╭─ DATA FOR THIS EXERCISE
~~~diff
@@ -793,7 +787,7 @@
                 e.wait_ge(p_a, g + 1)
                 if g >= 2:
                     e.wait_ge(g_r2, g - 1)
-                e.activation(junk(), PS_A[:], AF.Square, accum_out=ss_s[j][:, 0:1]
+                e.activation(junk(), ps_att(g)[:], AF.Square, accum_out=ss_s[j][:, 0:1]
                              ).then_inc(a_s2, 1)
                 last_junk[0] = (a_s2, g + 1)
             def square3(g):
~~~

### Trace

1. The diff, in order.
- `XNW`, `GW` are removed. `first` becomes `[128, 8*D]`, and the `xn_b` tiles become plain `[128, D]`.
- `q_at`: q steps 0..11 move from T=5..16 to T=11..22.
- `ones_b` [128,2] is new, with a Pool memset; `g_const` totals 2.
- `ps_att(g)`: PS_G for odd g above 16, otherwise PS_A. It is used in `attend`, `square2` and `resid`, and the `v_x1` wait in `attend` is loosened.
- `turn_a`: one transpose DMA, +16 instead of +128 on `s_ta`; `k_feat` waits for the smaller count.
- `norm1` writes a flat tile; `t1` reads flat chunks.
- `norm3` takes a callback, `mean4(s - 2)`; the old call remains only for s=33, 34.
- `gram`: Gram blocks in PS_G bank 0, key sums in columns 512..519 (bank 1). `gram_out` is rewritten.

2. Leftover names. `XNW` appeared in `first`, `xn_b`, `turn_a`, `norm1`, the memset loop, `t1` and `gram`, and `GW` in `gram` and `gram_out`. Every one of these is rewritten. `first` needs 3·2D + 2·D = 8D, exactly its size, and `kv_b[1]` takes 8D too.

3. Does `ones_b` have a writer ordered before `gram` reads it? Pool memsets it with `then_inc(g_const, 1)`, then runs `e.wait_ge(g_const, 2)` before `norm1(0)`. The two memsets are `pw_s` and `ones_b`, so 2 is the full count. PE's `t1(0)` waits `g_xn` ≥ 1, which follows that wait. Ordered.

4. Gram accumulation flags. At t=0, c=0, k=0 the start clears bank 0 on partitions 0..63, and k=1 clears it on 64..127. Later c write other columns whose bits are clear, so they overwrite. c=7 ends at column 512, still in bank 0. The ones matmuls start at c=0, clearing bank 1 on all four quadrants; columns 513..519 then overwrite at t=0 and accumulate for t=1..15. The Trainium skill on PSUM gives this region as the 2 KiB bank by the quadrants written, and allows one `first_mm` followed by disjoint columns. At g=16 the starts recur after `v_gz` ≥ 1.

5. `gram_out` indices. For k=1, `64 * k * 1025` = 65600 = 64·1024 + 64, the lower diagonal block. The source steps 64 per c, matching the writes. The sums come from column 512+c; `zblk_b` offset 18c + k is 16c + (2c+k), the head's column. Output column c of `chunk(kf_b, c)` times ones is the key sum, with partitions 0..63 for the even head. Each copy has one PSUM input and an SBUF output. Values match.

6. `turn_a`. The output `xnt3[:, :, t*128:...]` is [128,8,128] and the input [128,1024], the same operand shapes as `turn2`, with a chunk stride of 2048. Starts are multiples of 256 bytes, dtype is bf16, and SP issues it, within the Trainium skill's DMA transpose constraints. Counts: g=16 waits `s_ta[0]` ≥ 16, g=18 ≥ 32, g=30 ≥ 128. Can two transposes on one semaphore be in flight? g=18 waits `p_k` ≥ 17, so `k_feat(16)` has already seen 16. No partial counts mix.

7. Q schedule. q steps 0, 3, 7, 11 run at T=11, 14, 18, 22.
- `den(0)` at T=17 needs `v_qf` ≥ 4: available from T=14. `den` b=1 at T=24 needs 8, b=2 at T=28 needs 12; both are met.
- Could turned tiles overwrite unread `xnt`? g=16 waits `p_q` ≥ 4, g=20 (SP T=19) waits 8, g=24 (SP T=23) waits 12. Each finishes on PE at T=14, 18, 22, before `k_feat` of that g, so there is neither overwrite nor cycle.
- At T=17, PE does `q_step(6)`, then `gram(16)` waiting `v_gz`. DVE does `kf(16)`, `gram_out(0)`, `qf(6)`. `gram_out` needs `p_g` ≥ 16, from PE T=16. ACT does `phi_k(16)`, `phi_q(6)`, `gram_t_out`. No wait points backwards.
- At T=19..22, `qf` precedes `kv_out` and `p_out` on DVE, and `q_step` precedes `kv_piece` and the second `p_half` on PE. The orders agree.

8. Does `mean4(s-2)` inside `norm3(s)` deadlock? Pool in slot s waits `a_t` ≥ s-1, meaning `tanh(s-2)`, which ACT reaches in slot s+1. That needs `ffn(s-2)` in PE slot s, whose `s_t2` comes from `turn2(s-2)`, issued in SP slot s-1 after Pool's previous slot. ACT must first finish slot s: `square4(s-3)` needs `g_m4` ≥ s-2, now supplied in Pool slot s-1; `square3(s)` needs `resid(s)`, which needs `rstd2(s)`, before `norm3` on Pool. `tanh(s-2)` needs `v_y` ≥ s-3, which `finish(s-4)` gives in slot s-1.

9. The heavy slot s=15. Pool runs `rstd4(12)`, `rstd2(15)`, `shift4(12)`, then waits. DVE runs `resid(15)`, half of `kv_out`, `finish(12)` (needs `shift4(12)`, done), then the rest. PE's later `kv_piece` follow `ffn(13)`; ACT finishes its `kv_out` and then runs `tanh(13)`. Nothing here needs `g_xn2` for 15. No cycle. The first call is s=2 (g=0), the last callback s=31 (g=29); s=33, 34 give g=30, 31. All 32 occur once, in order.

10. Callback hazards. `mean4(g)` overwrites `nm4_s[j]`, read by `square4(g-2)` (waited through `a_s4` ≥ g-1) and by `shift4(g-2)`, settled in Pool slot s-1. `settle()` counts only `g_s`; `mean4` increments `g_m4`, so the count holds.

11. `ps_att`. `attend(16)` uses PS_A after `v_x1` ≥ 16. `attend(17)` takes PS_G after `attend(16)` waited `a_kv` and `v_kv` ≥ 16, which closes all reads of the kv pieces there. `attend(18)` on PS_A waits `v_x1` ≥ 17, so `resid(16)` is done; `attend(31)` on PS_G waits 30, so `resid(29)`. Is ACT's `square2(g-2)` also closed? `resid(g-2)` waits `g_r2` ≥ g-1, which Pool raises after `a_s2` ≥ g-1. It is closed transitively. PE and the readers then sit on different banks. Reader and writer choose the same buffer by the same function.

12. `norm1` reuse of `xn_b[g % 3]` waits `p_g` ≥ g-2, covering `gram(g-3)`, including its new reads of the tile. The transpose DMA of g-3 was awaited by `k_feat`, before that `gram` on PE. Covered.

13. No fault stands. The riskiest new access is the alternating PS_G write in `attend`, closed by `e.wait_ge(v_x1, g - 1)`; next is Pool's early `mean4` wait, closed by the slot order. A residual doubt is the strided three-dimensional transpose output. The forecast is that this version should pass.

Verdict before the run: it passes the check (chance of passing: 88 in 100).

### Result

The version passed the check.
╰─
╭─ DATA FOR THIS EXERCISE
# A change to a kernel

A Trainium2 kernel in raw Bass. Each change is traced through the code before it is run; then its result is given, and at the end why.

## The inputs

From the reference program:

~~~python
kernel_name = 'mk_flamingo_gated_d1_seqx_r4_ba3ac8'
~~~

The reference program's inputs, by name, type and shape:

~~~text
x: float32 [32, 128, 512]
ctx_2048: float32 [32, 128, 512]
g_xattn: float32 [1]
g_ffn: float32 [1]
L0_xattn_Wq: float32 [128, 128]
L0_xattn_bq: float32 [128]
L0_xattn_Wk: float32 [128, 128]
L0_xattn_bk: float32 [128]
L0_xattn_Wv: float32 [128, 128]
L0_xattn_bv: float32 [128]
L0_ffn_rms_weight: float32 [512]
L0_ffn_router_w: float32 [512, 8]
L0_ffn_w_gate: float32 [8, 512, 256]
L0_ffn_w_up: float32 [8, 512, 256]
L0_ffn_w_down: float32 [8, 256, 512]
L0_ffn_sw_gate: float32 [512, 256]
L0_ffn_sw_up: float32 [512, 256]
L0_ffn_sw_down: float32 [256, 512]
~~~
╰─
WHAT NEEDS TO BE DONE>
The lines above, starting at the one with "Gram blocks in" and ending at the one with "4. Gram accumulation", are the only ones to return, exactly as written.

ANSWER FOR THIS EXERCISE>
- `gram`: Gram blocks in PS_G bank 0, key sums in columns 512..519 (bank 1). `gram_out` is rewritten.

2. Leftover names. `XNW` appeared in `first`, `xn_b`, `turn_a`, `norm1`, the memset loop, `t1` and `gram`, and `GW` in `gram` and `gram_out`. Every one of these is rewritten. `first` needs 3·2D + 2·D = 8D, exactly its size, and `kv_b[1]` takes 8D too.

3. Does `ones_b` have a writer ordered before `gram` reads it? Pool memsets it with `then_inc(g_const, 1)`, then runs `e.wait_ge(g_const, 2)` before `norm1(0)`. The two memsets are `pw_s` and `ones_b`, so 2 is the full count. PE's `t1(0)` waits `g_xn` ≥ 1, which follows that wait. Ordered.

4. Gram accumulation flags. At t=0, c=0, k=0 the start clears bank 0 on partitions 0..63, and k=1 clears it on 64..127. Later c write other columns whose bits are clear, so they overwrite. c=7 ends at column 512, still in bank 0. The ones matmuls start at c=0, clearing bank 1 on all four quadrants; columns 513..519 then overwrite at t=0 and accumulate for t=1..15. The Trainium skill on PSUM gives this region as the 2 KiB bank by the quadrants written, and allows one `first_mm` followed by disjoint columns. At g=16 the starts recur after `v_gz` ≥ 1.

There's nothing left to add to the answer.